彼ら――アーク・ハリントンとリュート・ウィルソンは思わぬ伏兵の存在に全く気付いていなかったのである。



「おま、おま、お前……!!」
アークはあんぐりと口を開き、わなわなと指を指している。
リュートも似た様な表情で、ぼんやりとソレを眺めていた。
「何を見ている」
指を指された紅い髪をした男は、面倒臭げにたった一言そう呟いた。
場所は騎士院。
詳しく言えば葵の部屋。
更に言えば男はベットの上に座っており、その傍らには葵が無防備な格好でのんきに寝こけていた。
この状況で彼らがどんな考えに思い至ったのか、想像に難くはないだろう。
「……ていうか、貴方誰ですか」
リュートは相も変わらずぼんやりとしたままそう尋ねた。
……やや眼光は鋭い気もするが。
「そうだよ!!お前誰だ!!」
こちらはこちらで血気盛んである。
が、男はふん、と鼻を鳴らしただけで何も答えなかった。
「何とか言えよこの野郎!!」
「言葉を発せれば我に何か得があるのか」
「そういう問題じゃねえだろ!!お前葵に何かしたのか!?」
返答次第では使う事になるであろう腰の剣に手をやる。
「ちょ、ちょっとアーク!!落ち着きなよ!!」
「うるせぇ!!お前だって葵がこいつに何かされてたら許せるのか!?」
はた、とリュートの動きが止まる。
しばし考え、
「……無理、かな」
晴れやかな笑顔で言い放った。
「と、いう事で質問に答えろ!!」
が、またも男は答えず楽しそうに笑い、言った。
「何だ。ぬしら葵の事が好きなのか。物好きな奴等だ」
ぐっ、と言葉に詰まる2人。
それは彼らに言ってはならない一言だった。
自分達の関係を壊さない為の。
「どうだっていいだろう!!」
「よくないな」
「何故ですか?」
にやりと口の端を上げ、男がその質問に答えようとしたその時、
「……やかましいぞ」
むっくりと葵が起き出していた。
「何じゃ何じゃ。人が寝ておる横でやかましい」
「あ、葵!!こいつ誰だよ!?」
「む?何故アークとリュートがここに居るのじゃ?」
「起こしに来たんだよ。

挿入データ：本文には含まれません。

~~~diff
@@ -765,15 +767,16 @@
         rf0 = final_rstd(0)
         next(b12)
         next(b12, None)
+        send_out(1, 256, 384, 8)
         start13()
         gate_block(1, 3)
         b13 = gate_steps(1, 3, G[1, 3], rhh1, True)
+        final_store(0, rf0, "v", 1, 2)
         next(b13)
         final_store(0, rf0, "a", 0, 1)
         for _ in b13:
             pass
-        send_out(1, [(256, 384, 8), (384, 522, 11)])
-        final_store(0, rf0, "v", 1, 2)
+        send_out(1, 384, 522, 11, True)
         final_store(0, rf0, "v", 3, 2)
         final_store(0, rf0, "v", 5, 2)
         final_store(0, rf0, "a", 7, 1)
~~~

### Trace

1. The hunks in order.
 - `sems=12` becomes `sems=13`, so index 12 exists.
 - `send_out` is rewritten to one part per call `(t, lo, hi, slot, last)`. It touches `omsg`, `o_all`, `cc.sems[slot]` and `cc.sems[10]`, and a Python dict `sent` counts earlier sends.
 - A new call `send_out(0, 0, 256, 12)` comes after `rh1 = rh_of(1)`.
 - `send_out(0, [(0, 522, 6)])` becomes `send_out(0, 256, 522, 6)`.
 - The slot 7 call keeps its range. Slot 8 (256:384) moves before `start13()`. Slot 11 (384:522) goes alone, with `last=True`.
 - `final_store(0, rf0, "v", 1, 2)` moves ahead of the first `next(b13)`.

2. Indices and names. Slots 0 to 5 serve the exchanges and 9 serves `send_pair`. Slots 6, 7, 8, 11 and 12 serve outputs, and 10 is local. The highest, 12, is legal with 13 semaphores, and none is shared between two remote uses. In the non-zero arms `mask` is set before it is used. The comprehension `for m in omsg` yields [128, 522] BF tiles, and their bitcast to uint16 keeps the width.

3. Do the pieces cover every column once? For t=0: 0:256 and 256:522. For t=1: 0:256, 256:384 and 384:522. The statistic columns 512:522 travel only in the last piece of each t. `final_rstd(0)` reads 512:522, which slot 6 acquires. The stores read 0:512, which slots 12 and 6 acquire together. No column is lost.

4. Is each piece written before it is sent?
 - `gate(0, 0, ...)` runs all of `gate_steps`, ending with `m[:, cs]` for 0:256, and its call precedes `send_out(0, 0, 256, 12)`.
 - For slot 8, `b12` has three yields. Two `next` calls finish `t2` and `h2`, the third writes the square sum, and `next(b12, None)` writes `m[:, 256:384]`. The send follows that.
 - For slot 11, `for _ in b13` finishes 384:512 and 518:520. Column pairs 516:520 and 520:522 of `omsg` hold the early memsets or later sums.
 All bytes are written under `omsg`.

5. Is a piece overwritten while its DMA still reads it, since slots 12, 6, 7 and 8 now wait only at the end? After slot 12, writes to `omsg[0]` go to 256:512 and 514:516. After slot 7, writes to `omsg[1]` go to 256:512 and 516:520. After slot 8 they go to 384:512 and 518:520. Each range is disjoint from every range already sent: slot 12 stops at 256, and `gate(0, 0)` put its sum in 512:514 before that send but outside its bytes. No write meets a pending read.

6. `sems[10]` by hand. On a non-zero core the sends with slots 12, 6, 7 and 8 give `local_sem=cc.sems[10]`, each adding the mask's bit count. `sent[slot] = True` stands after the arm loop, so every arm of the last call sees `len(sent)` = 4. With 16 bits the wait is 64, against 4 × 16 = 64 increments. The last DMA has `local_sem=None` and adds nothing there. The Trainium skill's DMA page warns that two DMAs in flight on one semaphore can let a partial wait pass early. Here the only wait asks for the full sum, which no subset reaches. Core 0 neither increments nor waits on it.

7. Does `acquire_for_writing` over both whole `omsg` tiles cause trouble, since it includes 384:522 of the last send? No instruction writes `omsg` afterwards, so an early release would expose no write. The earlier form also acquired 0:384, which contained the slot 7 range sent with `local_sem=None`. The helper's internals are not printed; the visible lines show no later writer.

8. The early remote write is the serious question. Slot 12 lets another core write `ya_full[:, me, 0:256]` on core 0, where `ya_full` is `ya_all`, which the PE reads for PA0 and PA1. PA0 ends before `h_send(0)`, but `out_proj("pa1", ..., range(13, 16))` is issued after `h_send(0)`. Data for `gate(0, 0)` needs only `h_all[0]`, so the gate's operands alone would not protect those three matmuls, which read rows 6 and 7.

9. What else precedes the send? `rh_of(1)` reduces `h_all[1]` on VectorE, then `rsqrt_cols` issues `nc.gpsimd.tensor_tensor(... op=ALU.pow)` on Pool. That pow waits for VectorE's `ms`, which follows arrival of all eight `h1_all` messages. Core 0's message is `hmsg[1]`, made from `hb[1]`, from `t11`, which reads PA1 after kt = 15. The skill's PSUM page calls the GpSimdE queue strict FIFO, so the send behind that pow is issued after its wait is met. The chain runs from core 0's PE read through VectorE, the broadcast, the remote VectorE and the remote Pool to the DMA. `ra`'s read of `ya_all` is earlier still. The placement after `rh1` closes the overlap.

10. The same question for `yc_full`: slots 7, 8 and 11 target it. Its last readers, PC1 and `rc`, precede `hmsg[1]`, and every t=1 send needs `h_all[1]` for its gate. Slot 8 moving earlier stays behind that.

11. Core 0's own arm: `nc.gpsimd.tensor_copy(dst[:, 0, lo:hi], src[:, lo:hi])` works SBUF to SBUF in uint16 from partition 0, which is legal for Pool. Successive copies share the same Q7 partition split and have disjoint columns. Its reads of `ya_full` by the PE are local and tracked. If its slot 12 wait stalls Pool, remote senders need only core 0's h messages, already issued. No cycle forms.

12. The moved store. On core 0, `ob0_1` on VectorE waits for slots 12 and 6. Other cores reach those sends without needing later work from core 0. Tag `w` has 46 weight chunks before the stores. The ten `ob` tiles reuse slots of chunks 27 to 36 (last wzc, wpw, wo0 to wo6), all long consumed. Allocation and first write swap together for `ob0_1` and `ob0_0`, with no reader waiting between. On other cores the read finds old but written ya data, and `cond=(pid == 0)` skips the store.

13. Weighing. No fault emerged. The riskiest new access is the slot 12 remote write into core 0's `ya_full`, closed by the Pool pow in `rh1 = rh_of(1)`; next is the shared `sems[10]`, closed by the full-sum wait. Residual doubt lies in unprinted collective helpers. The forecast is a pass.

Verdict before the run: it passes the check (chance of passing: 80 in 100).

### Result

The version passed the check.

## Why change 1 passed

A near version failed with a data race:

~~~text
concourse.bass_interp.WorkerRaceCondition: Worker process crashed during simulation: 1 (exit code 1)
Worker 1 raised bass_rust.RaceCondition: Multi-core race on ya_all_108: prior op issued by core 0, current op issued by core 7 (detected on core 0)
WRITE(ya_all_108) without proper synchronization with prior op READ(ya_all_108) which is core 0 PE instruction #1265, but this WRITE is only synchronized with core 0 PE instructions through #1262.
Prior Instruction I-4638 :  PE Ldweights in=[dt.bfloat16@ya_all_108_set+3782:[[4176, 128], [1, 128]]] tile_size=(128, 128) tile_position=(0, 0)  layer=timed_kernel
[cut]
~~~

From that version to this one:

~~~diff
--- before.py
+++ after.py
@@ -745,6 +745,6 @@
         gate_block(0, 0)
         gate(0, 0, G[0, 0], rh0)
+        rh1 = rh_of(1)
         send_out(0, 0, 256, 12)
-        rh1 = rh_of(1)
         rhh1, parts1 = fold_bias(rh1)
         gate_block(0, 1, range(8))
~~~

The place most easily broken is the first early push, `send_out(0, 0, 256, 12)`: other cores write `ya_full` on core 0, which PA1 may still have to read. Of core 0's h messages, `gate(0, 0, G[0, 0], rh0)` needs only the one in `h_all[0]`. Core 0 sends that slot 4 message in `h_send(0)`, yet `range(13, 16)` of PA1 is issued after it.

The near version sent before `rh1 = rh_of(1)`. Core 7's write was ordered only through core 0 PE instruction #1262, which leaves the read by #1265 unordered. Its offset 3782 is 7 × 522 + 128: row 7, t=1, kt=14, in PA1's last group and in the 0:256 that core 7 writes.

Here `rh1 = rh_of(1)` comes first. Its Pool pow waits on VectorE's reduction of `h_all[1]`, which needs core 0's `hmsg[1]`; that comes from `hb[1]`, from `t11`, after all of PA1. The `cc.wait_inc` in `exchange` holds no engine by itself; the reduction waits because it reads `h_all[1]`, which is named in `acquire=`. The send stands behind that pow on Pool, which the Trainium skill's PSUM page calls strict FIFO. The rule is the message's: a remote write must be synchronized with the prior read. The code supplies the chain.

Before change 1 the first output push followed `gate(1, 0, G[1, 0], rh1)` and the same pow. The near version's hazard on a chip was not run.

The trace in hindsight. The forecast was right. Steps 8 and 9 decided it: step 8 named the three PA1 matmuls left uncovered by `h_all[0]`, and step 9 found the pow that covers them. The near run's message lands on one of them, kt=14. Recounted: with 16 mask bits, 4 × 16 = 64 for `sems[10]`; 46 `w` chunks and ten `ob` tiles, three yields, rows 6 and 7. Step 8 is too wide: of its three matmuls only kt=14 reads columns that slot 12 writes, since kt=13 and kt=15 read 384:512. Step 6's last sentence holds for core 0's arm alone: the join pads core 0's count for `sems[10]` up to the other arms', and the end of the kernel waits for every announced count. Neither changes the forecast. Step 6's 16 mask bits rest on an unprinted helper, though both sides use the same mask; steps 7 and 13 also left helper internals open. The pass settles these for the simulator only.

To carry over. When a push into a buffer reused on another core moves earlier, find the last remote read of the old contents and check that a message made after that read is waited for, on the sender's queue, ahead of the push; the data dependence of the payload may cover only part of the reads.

それよりこいつ誰だ!!」
ふぁ、と欠伸をすると質問に答えた。
「紅丸じゃ」
「べにまるぅ?」
「誰、それ」
「ほれ、前に話したであろう?私が探しておった刀だ」
そんな事も聞いた気がする。
聞いた気もするが。
「……そいつ人間じゃん」
「人ではない。妖だ」
さっぱり分からない。
「探してたのは刀なんだよね」
「ああ」
「でもその人は人間だよね」
「だから妖だと言うに」
堂々巡り。
「……だからぁ!!何で刀が人なんだよ!!」
「こやつは刀であり妖なのだ」
「…………」
頭を抱えるアークに、どうしたものかと考え込むリュート。
と、
「頭の悪い奴等よのう」
紅丸が呆れた様に言い放つ。
「というか紅丸。何故お主がここに居る」
「急に暇になったから来た」
「お主が暇になるワケがなかろう!!大方勝手に抜け出してきたのだろう!?とっとと帰れ!迷惑を被るのはソロイ殿なのだぞ!!」
何故そこにソロイが出てくるのだろうか。
首を傾げるアークとリュートに葵が言った。
「お主らも出て行け。着替える」


「…………」
「…………」
「…………」
沈黙が降り立つ。
アークは紅丸を睨み付け、リュートは困った様に立ちすくみ、紅丸はそんな2人を意に介さぬ様子で腕を組みいつもの様に無表情でつっ立っていた。
「……そういえば、さっきは何を言おうとしてたんですか?」
その場を取り繕う様にリュートが尋ねる。
何も答えないだろうと予想していた。
そして予想通りの行動と、予想だにしなかった行動を一緒にした。
「へ?」
何も答えず、その場から駆け出したのだ。
「ちょ……っ!!待てよ!!」
追いかけた先には、
「げ!!!」
何故かソロイが居た。
「な、何でソロイ様がここに……」
ソロイは答えない。
「あの、ここに紅い髪をした男の人が来ませんでしたか?」
「来てないな」
首を傾げる。
確かにここに走っていったのに。
「お前達はまたサボっていたのか」
アークと一緒にされるのは心外だとリュートは思ったが、口には出さなかった。
「いや、そういうワケじゃないんですけど」
「すいません、すぐに戻りますから」
そう言うと、首を傾げながらその場を離れていった。


口元を歪める。
そこにソロイの姿は無く、居たのは紅丸だった。
おもしろいことになったと思う。
先ほどの答えを言った。
「我も葵の事が好きだからだ」
ただ彼らのそれとは違い、例えるなら娘や妹、そういう存在に向けられる思いに似ていたのだけれど。


果たして異界の姫を手に入れるのは、誰?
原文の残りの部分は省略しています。